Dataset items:
========
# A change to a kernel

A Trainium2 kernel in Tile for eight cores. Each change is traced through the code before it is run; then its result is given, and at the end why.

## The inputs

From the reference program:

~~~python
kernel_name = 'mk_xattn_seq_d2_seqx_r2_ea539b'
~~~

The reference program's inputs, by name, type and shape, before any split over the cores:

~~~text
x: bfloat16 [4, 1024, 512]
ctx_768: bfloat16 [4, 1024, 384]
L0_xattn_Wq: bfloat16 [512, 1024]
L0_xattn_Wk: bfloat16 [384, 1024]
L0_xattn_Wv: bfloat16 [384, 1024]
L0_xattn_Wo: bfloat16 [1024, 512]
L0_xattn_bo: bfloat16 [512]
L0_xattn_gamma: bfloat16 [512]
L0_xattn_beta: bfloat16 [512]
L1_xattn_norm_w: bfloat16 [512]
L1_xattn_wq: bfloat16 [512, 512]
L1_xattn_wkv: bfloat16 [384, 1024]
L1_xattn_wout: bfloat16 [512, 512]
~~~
========
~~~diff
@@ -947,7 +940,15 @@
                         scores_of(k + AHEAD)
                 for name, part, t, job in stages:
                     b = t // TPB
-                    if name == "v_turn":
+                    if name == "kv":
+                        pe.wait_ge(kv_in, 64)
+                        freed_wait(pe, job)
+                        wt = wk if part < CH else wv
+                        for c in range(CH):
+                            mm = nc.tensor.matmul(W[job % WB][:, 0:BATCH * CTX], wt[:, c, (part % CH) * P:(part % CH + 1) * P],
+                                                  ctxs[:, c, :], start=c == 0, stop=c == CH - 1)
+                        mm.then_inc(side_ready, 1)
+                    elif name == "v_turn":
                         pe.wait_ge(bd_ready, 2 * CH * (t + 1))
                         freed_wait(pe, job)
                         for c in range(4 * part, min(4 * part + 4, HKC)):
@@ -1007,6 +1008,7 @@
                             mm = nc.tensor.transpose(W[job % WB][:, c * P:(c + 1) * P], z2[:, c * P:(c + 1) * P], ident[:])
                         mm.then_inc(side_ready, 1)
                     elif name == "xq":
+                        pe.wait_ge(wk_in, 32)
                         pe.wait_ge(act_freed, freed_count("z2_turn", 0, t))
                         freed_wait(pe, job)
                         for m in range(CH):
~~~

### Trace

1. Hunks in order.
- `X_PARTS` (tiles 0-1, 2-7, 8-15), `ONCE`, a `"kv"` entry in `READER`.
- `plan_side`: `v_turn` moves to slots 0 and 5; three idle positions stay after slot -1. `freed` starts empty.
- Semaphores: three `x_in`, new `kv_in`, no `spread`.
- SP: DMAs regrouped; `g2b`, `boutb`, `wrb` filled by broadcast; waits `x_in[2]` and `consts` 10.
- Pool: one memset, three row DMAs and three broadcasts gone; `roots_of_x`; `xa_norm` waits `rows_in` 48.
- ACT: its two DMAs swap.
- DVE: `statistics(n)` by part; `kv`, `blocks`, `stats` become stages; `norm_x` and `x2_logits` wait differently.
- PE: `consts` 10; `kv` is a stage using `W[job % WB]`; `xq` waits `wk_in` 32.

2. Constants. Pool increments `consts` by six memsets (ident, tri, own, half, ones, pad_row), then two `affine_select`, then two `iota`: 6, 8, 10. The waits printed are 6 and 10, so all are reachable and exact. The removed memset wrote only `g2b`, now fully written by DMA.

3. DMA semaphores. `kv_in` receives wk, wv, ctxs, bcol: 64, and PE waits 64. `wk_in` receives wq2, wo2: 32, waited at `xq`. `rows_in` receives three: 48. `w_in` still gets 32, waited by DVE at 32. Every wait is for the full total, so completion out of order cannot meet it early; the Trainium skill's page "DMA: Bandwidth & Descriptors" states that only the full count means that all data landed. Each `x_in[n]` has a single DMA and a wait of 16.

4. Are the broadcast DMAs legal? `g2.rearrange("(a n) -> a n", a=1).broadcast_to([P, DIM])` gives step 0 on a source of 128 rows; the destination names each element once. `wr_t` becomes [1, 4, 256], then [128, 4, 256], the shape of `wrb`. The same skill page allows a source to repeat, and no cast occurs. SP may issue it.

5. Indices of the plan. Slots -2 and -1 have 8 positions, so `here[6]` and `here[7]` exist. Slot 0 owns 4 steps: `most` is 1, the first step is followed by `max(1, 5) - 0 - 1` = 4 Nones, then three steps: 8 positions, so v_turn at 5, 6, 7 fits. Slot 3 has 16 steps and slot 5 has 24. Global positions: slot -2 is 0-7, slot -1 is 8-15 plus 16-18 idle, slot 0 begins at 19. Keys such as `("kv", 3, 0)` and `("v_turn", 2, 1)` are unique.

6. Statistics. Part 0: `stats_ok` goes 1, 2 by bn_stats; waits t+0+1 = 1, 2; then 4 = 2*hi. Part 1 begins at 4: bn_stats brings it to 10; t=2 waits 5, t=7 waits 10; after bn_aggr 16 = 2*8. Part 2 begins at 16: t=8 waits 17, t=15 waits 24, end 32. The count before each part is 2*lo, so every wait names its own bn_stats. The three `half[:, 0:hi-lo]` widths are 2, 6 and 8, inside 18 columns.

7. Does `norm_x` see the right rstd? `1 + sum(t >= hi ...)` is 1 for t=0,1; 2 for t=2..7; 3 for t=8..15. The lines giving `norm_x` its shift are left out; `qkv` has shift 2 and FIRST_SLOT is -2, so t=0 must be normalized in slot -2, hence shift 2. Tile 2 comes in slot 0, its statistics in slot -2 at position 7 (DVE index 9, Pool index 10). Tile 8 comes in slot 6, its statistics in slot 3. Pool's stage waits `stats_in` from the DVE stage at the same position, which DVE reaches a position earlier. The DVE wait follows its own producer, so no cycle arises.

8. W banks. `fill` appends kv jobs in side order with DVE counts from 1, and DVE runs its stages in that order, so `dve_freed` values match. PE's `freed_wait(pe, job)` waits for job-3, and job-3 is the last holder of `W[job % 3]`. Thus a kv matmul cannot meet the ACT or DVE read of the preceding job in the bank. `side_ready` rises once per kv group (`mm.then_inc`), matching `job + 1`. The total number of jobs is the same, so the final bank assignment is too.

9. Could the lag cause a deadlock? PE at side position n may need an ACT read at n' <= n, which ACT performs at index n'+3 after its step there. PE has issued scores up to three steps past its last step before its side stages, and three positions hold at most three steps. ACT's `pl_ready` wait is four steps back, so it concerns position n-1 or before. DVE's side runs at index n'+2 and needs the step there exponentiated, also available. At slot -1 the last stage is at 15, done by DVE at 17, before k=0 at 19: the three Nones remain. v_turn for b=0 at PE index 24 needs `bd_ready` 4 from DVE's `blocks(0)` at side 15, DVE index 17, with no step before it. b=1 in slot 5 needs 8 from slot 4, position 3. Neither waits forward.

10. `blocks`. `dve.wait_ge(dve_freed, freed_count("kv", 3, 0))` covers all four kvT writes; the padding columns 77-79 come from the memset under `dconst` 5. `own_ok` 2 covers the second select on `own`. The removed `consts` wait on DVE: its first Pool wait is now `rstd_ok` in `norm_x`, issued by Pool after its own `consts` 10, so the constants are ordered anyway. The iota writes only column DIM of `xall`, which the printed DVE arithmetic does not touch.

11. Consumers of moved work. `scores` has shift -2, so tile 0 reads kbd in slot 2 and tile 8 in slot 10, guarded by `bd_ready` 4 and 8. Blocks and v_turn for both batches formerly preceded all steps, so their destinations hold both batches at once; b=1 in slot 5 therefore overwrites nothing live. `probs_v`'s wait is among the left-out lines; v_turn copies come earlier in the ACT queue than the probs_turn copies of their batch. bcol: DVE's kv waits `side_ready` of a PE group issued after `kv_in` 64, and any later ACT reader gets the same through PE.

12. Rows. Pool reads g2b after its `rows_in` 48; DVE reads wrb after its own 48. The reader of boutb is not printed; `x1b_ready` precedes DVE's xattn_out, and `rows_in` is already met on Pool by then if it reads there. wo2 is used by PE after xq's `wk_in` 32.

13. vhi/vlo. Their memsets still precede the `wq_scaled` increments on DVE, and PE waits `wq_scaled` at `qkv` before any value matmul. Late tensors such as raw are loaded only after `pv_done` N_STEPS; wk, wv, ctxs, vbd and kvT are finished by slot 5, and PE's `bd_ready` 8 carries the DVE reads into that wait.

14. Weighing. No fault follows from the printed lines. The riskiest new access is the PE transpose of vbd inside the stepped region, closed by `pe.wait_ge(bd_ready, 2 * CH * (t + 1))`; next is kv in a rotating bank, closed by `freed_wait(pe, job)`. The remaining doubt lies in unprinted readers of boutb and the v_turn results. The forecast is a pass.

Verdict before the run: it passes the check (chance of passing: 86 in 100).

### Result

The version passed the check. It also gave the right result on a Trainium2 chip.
========
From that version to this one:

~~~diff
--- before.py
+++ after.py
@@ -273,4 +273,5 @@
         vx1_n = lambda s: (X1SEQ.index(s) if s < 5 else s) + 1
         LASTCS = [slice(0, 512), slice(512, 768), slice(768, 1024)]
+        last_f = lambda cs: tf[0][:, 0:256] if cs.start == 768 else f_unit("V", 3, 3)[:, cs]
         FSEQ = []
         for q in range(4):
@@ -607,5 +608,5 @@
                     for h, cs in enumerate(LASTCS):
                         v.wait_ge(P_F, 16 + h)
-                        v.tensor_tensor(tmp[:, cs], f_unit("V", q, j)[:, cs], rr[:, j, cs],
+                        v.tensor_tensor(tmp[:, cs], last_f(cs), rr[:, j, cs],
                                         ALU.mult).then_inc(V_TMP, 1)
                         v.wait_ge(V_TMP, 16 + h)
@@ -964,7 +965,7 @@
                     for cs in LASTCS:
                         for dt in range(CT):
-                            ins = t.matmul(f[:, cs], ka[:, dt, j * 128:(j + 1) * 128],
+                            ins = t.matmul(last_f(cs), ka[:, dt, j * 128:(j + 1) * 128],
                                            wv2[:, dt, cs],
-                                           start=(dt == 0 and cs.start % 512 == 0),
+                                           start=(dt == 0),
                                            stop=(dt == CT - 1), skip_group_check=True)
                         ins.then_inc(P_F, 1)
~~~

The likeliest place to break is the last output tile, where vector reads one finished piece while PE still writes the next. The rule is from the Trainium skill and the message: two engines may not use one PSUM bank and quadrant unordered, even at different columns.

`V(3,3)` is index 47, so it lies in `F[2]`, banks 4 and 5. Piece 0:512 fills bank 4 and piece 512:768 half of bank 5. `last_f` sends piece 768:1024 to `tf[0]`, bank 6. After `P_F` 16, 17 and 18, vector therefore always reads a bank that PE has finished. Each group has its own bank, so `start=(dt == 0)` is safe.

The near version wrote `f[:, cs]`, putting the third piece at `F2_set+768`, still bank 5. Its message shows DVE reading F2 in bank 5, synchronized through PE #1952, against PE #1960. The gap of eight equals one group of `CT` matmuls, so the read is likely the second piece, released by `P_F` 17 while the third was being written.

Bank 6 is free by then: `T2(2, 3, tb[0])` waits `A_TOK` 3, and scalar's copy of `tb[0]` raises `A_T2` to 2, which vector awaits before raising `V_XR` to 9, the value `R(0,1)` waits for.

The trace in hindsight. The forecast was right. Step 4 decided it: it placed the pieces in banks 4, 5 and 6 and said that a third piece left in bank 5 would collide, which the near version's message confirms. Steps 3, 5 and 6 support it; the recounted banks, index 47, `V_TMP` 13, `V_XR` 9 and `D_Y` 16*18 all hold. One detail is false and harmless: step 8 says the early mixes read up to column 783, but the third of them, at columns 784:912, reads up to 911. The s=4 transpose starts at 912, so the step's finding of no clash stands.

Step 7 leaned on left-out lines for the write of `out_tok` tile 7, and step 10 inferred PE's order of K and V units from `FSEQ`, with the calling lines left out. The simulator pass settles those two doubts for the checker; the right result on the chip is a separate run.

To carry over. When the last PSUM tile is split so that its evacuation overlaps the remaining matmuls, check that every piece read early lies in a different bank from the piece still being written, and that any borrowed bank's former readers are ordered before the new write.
========
** Your instructions **
Please give an exact copy of the entries above, from the line with "- Pool: one" down to the line with "2. Constants. Pool", inclusive, and nothing else.

** The answer **
- Pool: one memset, three row DMAs and three broadcasts gone; `roots_of_x`; `xa_norm` waits `rows_in` 48.
- ACT: its two DMAs swap.
- DVE: `statistics(n)` by part; `kv`, `blocks`, `stats` become stages; `norm_x` and `x2_logits` wait differently.
- PE: `consts` 10; `kv` is a stage using `W[job % WB]`; `xq` waits `wk_in` 32.

2. Constants. Pool increments `consts` by six memsets (ident, tri, own, half, ones, pad_row), then two `affine_select`, then two `iota`: 6, 8, 10. The waits printed are 6 and 10, so all are reachable and exact. The removed memset wrote only `g2b`, now fully written by DMA.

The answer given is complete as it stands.